Richard Albano will soon take ownership of Ebo Hill mansion,...

Richard Albano will soon take ownership of Ebo Hill mansion, seen on Feb. 21, 2018, which was once owned by descendants of the town's founding Smith family. Credit: Jessica Rotkiewicz

Ebo Hill mansion, whose 16 bedrooms, towering portico and 48 acres of woodland made it one of Smithtown’s grandest before it fell into decline decades ago, is being bought and renovated.

Prospective owner Richard Albano, a Deer Park man formerly in the auto repair business who owns Richie’s Pizza restaurants there and in Commack, aims to give new life to the home off Edgewood Avenue. Parking his black Mercedes in the circular drive the other day to give a tour of the place, he made a promise: “When I finish it, it’s going to look like it did the day it was new. That’s my dream.”

Albano and current owner Richard Longobardi said they were in contract on the 1845 house but declined to give the sales price or discuss renovation costs. Longobardi said the sale was scheduled to close Thursday.

Albano said he’d “flipped” eight houses in the past 10 months to raise funds for the purchase. After multiple sales over the years, the 11,094-square-foot home now sits on 3.2 acres. Longobardi and his wife, Lauren Longobardi, paid $650,000 in 2001 for the house, according to records.

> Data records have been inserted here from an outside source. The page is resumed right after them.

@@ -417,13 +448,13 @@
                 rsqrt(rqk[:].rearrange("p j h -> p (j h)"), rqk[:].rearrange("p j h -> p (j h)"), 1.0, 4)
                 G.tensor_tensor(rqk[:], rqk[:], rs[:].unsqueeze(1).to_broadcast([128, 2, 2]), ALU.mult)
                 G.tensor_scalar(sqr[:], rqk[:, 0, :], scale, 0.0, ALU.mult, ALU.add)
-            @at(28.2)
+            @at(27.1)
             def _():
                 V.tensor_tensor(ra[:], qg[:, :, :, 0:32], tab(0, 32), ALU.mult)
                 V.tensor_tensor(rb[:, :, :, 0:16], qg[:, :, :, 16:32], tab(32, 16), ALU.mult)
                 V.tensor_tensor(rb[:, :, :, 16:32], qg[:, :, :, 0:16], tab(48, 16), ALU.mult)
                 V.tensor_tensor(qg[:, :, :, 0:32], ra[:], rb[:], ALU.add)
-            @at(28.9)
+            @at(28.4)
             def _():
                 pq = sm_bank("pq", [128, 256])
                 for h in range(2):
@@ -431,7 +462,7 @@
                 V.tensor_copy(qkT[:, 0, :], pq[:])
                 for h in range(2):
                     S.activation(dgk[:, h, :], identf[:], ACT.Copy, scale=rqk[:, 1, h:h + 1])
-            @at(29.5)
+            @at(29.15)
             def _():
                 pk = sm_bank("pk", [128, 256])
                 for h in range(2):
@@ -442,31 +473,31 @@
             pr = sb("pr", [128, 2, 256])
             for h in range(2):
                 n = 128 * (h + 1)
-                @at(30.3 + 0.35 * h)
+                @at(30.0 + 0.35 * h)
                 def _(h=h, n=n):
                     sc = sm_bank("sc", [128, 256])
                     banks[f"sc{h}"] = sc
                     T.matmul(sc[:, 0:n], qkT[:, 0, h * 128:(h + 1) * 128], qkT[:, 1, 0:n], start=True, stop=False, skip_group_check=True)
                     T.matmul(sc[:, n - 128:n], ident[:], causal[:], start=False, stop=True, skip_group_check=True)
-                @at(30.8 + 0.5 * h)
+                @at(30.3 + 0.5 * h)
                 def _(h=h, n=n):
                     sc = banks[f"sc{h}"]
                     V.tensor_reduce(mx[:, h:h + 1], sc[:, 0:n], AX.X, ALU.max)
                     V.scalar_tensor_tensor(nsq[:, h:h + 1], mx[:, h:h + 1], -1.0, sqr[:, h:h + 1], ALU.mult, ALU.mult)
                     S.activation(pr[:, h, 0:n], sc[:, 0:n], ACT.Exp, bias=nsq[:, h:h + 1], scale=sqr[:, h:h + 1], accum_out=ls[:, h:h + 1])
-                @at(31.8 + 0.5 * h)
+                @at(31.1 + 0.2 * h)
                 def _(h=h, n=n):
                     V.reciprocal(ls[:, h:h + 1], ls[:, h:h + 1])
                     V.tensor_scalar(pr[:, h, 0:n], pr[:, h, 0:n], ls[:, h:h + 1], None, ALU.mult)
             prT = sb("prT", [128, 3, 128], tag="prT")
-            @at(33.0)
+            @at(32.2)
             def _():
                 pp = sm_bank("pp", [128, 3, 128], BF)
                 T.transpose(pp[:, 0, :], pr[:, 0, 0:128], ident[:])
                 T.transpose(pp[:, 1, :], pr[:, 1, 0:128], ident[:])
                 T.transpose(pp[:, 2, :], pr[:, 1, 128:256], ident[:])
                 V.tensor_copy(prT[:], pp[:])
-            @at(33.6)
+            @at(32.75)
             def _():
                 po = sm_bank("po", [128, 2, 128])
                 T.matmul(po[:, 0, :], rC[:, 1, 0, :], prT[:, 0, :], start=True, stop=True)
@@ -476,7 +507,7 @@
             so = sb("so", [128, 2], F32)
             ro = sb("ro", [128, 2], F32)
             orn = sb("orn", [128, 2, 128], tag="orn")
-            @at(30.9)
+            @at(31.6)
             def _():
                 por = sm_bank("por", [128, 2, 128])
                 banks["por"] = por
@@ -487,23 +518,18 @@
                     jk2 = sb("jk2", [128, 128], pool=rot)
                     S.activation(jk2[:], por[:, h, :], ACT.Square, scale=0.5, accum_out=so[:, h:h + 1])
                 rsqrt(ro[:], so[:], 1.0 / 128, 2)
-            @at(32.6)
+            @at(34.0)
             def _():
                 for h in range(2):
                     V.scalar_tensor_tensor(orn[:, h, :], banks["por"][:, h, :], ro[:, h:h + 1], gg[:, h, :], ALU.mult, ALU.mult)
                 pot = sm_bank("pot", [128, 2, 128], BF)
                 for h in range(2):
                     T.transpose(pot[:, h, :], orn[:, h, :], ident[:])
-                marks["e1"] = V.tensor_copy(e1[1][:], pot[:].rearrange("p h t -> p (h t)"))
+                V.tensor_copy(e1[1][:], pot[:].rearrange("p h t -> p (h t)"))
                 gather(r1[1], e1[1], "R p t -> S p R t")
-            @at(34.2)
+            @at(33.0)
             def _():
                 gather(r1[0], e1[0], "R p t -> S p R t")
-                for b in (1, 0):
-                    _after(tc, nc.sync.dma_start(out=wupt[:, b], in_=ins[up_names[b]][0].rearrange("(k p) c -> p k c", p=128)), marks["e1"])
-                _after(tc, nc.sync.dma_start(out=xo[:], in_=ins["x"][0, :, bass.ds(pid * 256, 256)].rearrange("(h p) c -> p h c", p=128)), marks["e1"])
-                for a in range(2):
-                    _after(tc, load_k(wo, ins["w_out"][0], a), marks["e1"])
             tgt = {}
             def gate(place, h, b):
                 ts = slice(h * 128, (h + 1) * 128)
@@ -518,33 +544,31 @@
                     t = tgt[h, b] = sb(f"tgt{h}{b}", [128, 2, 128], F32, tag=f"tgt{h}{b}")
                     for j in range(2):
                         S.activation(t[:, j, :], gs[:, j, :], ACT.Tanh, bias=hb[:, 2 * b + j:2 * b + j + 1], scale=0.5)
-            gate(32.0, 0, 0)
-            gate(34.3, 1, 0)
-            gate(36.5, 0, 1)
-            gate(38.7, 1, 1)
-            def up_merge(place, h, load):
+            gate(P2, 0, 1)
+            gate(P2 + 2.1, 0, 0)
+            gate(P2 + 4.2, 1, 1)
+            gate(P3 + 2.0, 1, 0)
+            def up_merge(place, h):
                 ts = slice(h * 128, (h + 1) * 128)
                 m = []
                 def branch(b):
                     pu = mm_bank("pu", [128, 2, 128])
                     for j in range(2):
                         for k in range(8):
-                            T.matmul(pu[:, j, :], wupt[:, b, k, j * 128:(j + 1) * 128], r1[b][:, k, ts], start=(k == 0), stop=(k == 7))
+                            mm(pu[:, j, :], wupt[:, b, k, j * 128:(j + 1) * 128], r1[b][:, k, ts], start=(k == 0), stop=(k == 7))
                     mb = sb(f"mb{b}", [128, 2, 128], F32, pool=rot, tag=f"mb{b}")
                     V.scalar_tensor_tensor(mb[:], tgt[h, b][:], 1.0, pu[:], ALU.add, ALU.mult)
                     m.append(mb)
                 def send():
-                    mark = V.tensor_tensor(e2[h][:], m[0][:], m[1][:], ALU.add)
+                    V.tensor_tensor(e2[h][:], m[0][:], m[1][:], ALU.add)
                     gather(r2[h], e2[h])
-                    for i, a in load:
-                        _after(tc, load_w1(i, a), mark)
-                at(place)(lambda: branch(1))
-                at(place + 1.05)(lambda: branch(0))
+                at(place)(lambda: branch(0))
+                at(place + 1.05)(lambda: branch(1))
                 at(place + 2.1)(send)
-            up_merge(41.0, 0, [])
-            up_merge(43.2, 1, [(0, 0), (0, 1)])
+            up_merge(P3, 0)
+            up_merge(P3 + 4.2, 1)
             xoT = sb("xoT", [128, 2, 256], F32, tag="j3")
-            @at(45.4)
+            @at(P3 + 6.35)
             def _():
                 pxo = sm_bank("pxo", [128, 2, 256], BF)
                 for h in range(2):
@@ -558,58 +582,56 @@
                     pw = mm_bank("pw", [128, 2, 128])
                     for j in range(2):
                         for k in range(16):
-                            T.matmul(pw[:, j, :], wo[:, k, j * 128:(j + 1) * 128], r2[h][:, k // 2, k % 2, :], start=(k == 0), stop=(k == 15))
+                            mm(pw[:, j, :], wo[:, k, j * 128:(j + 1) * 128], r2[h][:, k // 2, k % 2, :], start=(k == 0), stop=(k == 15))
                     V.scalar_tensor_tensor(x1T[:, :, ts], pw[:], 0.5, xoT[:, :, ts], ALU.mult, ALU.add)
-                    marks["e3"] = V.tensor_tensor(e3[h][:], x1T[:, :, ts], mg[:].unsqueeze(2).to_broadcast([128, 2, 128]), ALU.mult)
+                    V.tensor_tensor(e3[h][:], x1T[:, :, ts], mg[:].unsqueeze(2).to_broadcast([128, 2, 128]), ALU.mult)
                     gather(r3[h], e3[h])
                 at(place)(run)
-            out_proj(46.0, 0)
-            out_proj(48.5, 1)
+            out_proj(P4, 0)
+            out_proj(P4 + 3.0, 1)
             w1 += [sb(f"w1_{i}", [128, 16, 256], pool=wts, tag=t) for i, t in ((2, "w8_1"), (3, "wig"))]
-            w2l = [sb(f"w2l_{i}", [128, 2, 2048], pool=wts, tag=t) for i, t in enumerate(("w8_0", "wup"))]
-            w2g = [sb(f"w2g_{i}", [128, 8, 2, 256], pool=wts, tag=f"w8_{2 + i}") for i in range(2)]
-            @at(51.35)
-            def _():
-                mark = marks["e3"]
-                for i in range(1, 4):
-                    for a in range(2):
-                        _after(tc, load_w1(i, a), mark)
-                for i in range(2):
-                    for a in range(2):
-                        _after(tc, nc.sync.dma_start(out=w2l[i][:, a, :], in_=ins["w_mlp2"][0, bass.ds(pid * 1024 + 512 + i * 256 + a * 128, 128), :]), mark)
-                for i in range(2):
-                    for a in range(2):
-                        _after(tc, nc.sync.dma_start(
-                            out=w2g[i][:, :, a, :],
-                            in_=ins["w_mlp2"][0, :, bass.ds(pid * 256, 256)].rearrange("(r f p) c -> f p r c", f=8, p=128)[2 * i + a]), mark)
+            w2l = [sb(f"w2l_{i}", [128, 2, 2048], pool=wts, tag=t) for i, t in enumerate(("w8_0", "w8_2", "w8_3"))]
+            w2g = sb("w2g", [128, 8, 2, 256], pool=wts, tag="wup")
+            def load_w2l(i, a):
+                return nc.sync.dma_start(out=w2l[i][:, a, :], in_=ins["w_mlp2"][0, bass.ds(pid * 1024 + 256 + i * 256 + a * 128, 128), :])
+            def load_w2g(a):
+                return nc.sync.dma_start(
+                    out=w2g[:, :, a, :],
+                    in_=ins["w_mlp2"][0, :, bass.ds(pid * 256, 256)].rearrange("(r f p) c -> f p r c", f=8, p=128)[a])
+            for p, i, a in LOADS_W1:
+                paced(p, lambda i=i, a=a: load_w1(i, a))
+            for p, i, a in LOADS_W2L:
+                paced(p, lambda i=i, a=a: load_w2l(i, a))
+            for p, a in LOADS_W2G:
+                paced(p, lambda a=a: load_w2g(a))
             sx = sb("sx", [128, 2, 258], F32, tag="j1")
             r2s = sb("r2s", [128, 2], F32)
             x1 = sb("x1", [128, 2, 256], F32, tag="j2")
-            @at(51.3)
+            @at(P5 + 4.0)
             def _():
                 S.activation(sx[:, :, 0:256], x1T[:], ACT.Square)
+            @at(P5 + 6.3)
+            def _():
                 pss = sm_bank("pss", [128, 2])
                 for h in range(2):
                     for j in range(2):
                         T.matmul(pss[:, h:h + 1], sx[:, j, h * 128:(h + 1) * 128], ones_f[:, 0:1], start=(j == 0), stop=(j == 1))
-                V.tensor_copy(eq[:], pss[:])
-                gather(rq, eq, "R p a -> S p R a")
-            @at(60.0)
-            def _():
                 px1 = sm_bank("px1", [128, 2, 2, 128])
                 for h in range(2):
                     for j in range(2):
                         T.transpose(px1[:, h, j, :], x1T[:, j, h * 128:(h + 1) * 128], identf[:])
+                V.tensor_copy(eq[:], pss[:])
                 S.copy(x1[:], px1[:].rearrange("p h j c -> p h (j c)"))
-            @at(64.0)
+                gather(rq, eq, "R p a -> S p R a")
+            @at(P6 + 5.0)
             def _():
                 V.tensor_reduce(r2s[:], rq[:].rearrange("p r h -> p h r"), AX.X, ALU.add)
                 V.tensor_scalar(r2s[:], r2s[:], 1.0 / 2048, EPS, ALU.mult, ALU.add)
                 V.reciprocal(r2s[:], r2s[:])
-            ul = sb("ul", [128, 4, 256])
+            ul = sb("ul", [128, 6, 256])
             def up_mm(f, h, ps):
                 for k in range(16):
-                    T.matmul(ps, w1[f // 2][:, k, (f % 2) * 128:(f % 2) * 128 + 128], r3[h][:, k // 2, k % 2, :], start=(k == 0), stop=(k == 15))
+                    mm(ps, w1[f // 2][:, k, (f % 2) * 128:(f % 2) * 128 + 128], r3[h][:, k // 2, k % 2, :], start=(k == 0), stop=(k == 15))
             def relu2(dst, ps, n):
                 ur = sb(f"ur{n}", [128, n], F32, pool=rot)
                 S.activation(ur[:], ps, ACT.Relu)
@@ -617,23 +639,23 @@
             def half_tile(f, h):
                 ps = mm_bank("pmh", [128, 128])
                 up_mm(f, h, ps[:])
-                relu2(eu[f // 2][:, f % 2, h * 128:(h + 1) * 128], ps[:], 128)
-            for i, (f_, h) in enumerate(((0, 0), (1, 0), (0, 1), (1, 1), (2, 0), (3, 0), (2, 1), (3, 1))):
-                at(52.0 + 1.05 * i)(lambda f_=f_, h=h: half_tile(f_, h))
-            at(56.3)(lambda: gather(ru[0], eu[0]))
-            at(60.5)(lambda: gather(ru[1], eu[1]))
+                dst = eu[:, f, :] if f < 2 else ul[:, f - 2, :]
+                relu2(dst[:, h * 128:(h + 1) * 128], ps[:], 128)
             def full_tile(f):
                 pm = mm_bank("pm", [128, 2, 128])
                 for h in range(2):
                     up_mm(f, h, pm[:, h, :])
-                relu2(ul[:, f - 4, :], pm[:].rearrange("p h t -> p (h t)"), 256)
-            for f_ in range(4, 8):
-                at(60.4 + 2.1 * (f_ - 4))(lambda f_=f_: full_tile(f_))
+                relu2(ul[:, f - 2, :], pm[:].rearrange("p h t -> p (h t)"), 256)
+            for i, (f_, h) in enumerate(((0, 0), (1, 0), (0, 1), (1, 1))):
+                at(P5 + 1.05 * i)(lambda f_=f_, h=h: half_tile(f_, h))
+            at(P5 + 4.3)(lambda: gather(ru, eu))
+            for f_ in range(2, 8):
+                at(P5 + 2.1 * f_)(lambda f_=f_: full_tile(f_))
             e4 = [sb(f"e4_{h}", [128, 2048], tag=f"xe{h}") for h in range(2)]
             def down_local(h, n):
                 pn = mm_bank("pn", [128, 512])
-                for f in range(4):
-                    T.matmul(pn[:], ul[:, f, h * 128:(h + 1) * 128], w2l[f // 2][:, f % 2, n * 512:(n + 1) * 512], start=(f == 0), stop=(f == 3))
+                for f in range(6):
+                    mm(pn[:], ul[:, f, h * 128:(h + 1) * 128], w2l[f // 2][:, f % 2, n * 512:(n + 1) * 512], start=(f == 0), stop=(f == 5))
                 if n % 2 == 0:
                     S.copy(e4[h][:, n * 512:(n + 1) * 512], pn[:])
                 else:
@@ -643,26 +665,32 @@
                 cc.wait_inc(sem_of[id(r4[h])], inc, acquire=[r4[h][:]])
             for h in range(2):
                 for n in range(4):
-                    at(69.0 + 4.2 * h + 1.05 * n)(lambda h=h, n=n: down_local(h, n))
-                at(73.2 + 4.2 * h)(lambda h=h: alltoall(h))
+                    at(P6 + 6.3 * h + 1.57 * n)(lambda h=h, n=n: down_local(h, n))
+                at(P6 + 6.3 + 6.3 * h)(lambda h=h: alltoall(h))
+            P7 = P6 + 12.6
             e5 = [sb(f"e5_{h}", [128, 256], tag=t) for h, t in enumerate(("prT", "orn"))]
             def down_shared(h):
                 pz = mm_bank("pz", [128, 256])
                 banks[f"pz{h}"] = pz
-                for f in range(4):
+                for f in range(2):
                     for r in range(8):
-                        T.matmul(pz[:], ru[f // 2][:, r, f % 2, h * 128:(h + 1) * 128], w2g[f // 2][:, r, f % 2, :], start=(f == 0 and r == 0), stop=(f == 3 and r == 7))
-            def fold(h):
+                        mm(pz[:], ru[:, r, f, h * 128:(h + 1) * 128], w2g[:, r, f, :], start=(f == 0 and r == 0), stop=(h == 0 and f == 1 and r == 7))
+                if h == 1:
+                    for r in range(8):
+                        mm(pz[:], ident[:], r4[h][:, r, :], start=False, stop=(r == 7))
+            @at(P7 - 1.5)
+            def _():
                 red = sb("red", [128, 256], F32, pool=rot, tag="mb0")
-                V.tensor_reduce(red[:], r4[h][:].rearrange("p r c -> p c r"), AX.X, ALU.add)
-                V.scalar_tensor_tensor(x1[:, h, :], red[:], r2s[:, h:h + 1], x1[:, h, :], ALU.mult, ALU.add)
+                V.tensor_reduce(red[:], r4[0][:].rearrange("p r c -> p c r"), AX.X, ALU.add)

The home’s unusual name may derive from that of a Native American boy or chief, according to archives in the Smithtown Library’s Long Island Room. Another account in the archives suggests the name might be of an enslaved person.

Albano joins a list of owners that includes several generations of the town’s founding Smith family: Ethelbert Smith, who worked in the China tea trade in the mid-19th century, and his son Richard Lawrence Smith, who was prominent in yachting and horse circles in the late 19th and early 20th centuries and did brisk business in World War I shipping horses to Allied forces in Europe.

The home was later sold out of the family. A 1941 sales brochure lists as selling points Nissequogue River dockage, a trout hatchery and two maids’ rooms “with ample space for others if desired.” A 1950 listing asks $55,000 cash, about $580,114 in today’s dollars.

But the house fell into disrepair, said Brad Harris, the town historian. “For as long as I can remember it has always been boarded up, the grounds unkempt.”

The home was last occupied in 2001, Albano said. Downed trees and three-foot high grass confronted him when he toured the house earlier this year; inside, he and his workers found two-inch thick plaster on the walls so badly water-damaged it will all have to be removed.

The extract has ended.